When regressively analysing psychological detachment, time latitude shows a near-significant negative effect when controlling for the other working conditions and interactions. This finding contradicts hypothesis 1 (b), and therefore suggests that, when influences of other working conditions are controlled for, increased time latitude is associated with decreased ability to psychologically detach from work. The negative prediction of psychological detachment does not oppose the stressor-detachment framework, as the model does not describe main effects of control. Still, the authors (Sonnentag & Fritz, 2015) describe how psychological detachment could be inhibited by a lack of job resources. Therefore, the current finding insinuates deviation from the theory. Thus, only bivariate results regarding time latitude and psychological detachment are congruent witch cross-sectional correlations reported previously (Ward & Steptoe-Warren, 2013). When controlling for the other working conditions and interactions, the near-significant negative prediction of psychological detachment opposes the previous positive effects. Inconsistent main effects of job control have been discussed by Kubicek et al. (2014), who found curvilinear relationships cross-sectionally and longitudinally. A comparison with these results can be valuable for interpreting the current effects, as both studies drew subjects from similar industries. The authors discuss whether control could increase fatigue, when exerting job control is perceived as a necessity, not an opportunity and thus becomes a demand.
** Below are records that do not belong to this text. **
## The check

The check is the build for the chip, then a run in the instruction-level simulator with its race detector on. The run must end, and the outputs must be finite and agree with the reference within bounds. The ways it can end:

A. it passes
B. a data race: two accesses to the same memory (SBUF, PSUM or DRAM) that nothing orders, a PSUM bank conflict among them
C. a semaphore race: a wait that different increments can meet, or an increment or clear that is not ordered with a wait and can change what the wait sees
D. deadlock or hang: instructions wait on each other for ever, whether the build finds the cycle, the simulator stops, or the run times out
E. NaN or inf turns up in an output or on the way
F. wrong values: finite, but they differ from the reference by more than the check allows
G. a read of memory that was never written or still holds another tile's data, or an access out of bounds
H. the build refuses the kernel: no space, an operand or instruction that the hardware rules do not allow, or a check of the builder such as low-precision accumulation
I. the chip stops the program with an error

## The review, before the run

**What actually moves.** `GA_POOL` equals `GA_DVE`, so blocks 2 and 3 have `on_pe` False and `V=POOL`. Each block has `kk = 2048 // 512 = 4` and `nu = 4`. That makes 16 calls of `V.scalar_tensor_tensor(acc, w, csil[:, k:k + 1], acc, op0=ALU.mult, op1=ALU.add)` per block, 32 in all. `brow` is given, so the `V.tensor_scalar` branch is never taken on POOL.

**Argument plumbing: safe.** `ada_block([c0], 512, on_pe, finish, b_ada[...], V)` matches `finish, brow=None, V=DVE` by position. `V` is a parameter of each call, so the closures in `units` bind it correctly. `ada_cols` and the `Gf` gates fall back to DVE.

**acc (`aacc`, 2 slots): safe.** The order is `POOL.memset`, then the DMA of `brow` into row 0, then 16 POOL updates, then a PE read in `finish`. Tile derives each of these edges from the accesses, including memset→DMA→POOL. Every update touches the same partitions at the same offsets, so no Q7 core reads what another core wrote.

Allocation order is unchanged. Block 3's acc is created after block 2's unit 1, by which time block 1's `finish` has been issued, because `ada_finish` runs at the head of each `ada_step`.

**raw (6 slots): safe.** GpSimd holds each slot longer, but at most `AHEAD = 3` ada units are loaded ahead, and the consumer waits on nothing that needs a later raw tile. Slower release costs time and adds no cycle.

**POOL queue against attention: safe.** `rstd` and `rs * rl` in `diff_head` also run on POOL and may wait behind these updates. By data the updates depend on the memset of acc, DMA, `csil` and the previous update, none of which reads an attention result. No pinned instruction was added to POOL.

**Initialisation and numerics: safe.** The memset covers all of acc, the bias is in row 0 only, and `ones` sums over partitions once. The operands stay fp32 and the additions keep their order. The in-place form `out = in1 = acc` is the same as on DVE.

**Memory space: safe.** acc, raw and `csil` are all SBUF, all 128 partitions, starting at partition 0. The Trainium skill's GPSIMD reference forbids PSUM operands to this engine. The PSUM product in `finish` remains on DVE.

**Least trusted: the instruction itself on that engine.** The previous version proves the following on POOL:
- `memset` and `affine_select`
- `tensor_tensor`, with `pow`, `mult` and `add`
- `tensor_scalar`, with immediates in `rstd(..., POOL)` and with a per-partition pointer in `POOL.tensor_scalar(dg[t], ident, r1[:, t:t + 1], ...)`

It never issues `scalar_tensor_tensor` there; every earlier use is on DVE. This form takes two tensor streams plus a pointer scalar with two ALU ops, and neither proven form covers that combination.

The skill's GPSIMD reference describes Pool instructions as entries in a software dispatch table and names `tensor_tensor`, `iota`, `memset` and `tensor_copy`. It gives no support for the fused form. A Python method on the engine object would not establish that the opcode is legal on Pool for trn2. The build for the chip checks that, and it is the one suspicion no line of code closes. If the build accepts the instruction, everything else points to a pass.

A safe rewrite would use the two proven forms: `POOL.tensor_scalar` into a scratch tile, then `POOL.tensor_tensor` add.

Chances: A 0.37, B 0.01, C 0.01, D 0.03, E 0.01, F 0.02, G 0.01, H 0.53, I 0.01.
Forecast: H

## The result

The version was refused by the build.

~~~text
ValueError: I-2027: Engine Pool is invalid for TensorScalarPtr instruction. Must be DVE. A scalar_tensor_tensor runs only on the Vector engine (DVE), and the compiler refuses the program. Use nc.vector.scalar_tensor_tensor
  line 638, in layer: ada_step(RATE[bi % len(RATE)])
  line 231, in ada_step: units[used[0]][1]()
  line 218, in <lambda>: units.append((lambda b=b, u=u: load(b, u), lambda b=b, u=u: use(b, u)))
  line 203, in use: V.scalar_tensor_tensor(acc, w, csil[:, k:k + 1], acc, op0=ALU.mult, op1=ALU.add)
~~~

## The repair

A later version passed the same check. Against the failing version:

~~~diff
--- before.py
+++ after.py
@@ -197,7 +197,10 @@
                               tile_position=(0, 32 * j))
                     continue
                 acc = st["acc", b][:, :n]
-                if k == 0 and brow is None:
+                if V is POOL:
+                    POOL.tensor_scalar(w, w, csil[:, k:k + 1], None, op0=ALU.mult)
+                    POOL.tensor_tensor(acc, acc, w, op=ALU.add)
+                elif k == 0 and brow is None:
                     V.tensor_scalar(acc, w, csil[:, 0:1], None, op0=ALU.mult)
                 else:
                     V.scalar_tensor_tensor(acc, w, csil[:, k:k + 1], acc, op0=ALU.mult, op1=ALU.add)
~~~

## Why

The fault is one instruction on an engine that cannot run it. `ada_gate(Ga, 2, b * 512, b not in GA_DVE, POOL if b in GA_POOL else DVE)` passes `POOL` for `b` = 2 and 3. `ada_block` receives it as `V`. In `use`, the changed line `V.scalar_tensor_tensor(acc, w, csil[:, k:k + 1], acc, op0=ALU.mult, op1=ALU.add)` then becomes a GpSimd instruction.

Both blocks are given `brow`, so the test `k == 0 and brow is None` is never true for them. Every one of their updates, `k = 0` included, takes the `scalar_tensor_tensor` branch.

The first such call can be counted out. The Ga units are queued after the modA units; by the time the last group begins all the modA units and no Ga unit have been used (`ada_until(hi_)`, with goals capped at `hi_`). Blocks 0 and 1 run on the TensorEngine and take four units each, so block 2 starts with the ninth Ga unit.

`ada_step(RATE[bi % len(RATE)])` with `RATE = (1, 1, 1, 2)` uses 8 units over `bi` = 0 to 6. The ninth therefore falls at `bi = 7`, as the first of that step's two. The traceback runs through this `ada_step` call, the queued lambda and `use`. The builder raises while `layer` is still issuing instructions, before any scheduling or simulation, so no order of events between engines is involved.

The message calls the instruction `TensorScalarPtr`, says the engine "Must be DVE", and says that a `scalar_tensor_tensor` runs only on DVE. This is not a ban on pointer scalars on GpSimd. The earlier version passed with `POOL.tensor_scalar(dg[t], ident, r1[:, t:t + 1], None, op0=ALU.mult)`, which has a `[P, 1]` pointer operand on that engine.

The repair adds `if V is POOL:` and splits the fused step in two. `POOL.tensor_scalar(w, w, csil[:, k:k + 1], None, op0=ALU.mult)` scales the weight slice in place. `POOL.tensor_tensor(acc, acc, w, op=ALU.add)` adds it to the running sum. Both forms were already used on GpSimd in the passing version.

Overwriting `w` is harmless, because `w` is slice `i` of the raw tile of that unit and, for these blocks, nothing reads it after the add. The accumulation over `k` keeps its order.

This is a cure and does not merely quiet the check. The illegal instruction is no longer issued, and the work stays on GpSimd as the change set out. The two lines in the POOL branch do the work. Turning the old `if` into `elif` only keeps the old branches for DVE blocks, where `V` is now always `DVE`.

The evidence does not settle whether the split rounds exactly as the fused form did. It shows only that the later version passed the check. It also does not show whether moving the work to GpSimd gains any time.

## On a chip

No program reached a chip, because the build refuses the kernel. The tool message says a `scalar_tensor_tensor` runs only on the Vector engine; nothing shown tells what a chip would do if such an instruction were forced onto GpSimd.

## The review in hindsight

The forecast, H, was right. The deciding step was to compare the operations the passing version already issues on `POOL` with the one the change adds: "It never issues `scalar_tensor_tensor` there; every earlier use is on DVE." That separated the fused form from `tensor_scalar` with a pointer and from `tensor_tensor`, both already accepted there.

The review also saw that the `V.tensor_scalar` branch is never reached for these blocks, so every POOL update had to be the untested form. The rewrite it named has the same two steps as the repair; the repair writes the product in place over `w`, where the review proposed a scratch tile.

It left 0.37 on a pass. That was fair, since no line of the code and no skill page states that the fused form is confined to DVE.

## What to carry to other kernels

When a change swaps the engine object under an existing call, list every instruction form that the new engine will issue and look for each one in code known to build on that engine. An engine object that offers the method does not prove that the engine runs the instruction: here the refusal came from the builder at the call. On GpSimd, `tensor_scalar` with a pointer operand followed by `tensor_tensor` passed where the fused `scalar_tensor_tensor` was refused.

Increased job control could also be coupled with increased responsibilities leading to ruminations about work during non-work time (Kubicek et al., 2014). Building on these argumentations, a decrease in one’s ability to psychologically detach from work is attributable to workers with high control over their work time who think more often about their work due to a) more planning efforts when scheduling work during free time and b) feeling obliged to be more involved in their work as they know they are given the privilege of time latitude and want to restore equity (Gould, 1979).

5.2. Buffer Effects

The interaction effects generally support the hypotheses 2 (a) and (b), predicting that the matching quality of demands and control affects buffering. The current findings will be discussed in the context of previous research, after interpreting the nature of the interactions.

The interaction of work intensity and time latitude, the good match, significantly negatively predicts later need for recovery. As theoretically suggested by the buffer hypothesis, this negative interaction effect can be interpreted as time latitude buffering the increasing effect of work intensity on need for recovery. Note that when interpreting interaction terms, no direct indication is provided on which variable is the moderator. For psychological detachment, findings are analogous to need for recovery. The interaction of work intensity and time latitude predicts psychological detachment near significantly, marginally missing the 5% significance. This positive interaction effect can be interpreted as time latitude buffering the decreasing effect of work intensity on psychological detachment.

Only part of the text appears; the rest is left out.